*To do*.
All lines from the one with "L0_gnn_a1: float32 [128]" through the final line of the records below must be written out exactly, with no other text.

◇ ◇ ◇ ◇ ◇

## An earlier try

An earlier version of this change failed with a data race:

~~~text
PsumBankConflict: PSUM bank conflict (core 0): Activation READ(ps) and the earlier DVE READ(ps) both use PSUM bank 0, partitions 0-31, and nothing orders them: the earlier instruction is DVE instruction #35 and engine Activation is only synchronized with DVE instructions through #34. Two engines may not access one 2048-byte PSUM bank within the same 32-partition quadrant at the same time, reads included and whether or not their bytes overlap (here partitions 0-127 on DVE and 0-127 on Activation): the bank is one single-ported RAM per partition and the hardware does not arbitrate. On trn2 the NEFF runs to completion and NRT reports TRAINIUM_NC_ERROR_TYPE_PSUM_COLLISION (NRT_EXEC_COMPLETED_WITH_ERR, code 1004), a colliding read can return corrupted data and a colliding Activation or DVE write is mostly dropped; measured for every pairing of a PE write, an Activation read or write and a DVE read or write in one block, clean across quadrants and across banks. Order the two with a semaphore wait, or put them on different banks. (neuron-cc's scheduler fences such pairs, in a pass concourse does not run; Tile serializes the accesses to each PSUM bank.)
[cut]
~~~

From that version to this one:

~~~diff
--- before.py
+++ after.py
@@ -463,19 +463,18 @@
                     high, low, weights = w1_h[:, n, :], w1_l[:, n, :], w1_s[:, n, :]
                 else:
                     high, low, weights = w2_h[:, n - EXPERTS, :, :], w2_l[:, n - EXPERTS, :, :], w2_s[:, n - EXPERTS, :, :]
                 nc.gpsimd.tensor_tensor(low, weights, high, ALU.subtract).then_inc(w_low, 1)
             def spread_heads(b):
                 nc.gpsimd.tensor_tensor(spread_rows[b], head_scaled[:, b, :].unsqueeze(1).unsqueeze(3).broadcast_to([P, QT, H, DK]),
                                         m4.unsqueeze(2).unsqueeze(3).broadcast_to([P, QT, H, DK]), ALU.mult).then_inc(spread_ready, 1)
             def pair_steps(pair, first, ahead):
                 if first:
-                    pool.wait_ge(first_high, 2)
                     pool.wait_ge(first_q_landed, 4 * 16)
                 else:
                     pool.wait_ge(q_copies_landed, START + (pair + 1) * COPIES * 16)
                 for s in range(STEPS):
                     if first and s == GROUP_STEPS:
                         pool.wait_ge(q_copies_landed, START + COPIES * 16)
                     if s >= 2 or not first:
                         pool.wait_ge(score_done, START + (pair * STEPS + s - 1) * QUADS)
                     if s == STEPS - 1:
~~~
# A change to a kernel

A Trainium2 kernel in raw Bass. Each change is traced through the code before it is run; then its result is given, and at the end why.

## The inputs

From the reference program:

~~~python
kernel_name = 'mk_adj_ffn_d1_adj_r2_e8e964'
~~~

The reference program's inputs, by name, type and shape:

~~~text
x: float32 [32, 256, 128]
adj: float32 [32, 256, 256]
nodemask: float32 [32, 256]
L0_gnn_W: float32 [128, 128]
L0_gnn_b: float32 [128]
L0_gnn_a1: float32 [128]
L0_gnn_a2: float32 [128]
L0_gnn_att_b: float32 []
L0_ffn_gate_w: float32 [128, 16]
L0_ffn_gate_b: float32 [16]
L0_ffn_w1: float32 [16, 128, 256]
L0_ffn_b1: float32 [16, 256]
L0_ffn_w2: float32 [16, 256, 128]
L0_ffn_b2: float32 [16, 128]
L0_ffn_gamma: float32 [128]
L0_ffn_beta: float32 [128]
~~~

◇ ◇ ◇ ◇ ◇

*Output of the task*.
L0_gnn_a1: float32 [128]
L0_gnn_a2: float32 [128]
L0_gnn_att_b: float32 []
L0_ffn_gate_w: float32 [128, 16]
L0_ffn_gate_b: float32 [16]
L0_ffn_w1: float32 [16, 128, 256]
L0_ffn_b1: float32 [16, 256]
L0_ffn_w2: float32 [16, 256, 128]
L0_ffn_b2: float32 [16, 128]
L0_ffn_gamma: float32 [128]
L0_ffn_beta: float32 [128]
~~~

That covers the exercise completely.